A legislative panel has proposed creating a state information technology department. Currently, the Department of Administration and Information oversees most IT matters. and some agencies also have their own technical departments. The new system is meant to streamline IT services by creating one big pool of employees who could move around between departments.
Representative Mike Madden is vice chair of the Management Audit Committee, which proposed the change. He says departments and agencies currently have to go through a lot of red tape to make even small technology-related purchases.
“If they wanted to buy a new mouse or something like that – might cost twelve bucks – they have to go through an application to the A & I department, and then it would go to the computer information systems, and then it would be approved or not approved," Madden said. "And they were just to nit-picky about small purchases that didn’t matter.”

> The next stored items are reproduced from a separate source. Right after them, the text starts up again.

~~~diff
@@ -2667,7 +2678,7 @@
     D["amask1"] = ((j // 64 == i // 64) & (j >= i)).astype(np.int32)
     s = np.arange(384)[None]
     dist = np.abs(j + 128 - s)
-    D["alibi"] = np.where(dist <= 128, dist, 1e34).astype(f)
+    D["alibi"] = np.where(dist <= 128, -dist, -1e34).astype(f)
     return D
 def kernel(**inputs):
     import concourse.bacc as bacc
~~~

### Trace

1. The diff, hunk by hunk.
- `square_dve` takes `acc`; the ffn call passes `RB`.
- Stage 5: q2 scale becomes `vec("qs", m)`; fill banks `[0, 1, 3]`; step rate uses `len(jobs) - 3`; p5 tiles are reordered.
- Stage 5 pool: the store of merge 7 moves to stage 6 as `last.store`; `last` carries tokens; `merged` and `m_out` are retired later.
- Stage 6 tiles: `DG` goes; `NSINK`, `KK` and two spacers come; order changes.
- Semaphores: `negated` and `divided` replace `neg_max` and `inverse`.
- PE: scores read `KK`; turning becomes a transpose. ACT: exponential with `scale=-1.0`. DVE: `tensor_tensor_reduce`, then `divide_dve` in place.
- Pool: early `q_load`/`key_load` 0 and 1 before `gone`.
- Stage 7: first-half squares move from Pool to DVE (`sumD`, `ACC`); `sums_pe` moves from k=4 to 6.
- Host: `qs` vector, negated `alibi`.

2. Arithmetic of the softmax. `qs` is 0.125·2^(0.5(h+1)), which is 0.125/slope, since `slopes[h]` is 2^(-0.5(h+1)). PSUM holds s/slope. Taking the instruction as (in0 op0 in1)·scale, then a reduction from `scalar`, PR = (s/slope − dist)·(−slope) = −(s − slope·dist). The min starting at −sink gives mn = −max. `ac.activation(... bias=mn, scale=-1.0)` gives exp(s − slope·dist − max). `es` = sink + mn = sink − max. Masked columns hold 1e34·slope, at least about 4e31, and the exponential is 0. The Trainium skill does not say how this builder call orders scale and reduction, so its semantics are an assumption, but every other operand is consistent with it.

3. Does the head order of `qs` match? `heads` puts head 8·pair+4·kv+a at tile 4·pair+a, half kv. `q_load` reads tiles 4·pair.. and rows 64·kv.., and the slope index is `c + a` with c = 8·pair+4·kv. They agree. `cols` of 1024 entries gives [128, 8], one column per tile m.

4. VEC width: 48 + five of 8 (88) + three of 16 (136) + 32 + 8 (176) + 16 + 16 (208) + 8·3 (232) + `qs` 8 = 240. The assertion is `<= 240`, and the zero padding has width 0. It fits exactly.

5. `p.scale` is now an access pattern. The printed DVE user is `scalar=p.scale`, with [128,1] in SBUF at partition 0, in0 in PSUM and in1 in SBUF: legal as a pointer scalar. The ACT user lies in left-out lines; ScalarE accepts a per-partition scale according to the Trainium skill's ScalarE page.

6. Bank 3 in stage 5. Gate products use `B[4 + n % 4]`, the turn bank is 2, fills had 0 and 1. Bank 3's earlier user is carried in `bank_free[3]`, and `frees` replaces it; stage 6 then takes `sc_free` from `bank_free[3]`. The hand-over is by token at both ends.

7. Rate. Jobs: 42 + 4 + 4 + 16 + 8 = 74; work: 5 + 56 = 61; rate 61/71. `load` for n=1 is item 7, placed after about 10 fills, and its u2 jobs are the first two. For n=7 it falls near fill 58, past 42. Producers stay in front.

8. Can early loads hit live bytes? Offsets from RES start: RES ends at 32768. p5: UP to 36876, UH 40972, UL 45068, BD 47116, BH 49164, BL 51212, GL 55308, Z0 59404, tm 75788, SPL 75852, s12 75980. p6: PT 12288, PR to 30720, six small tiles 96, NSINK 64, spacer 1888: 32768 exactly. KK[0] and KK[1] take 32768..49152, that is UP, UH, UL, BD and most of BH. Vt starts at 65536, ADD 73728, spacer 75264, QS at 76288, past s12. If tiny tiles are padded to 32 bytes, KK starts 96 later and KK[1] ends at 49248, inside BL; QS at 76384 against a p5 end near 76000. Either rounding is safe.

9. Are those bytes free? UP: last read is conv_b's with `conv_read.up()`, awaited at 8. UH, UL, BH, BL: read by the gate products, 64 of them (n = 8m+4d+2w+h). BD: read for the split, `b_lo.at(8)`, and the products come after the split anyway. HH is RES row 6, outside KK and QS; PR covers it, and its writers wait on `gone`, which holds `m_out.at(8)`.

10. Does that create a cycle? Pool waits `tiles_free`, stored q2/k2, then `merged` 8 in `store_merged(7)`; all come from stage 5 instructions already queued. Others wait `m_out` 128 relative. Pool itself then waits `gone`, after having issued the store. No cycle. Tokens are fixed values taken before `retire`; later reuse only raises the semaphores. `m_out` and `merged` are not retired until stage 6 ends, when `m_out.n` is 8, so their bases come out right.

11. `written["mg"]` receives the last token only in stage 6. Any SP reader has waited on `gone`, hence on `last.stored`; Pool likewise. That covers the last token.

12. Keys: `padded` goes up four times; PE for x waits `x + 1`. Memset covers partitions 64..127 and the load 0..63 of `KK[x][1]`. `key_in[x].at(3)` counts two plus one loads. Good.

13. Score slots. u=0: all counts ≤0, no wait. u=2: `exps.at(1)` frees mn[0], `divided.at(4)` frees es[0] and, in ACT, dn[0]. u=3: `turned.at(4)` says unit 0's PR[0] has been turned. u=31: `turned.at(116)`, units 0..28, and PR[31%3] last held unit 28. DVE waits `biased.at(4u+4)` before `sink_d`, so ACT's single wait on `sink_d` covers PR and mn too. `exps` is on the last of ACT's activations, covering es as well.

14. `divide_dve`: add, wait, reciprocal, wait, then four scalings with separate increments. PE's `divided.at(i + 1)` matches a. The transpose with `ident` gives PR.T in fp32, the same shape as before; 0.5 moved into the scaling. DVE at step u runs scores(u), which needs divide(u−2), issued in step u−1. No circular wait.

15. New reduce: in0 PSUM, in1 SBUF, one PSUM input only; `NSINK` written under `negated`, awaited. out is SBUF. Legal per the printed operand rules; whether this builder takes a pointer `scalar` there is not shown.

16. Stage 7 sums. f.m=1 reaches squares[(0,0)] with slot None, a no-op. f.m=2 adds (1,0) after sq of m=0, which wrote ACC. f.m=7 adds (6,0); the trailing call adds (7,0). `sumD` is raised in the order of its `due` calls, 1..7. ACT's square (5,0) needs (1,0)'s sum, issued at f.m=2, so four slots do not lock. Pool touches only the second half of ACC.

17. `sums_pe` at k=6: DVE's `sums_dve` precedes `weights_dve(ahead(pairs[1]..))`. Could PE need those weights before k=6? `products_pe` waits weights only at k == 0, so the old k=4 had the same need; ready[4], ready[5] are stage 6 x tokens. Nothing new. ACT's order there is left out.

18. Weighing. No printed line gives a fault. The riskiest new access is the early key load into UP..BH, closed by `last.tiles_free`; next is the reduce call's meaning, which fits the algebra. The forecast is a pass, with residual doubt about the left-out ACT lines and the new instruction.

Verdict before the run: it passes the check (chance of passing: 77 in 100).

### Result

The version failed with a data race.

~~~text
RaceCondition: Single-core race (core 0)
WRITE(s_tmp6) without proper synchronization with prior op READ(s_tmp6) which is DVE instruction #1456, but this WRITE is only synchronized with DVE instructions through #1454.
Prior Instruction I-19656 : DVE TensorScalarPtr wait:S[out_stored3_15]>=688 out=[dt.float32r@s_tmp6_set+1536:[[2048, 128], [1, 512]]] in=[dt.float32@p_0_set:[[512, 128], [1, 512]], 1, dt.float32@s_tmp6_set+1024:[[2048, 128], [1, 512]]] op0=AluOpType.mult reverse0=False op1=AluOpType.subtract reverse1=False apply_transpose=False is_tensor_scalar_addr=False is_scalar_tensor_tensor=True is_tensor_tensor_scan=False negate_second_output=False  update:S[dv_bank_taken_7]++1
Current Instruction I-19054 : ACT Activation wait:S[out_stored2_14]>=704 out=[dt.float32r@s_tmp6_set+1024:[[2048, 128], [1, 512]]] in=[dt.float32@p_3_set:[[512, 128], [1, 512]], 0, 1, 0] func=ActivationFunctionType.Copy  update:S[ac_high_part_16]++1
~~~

Madden says the new IT department would have the discretion to purchase equipment under a certain price without going through all the bureaucracy.
Madden also says the proposed department could save the state millions of dollars. That’s partly because it would have a different kind of budgeting system, called a zero-based budget system, “where you start out every year with every expenditure starting at zero, and you have to justify it – you know, a department head would have to justify it right from the beginning.”
In contrast, Madden says, the standard budgeting procedure uses last year’s expenses as a baseline. That sometimes makes sense, but Madden says when an agency upgrades a computer system and hires new staff to set it up, those employees often end up staying on the payroll indefinitelym, which he says is wasteful. Under the new system, the centralized IT staff could undertake those tasks.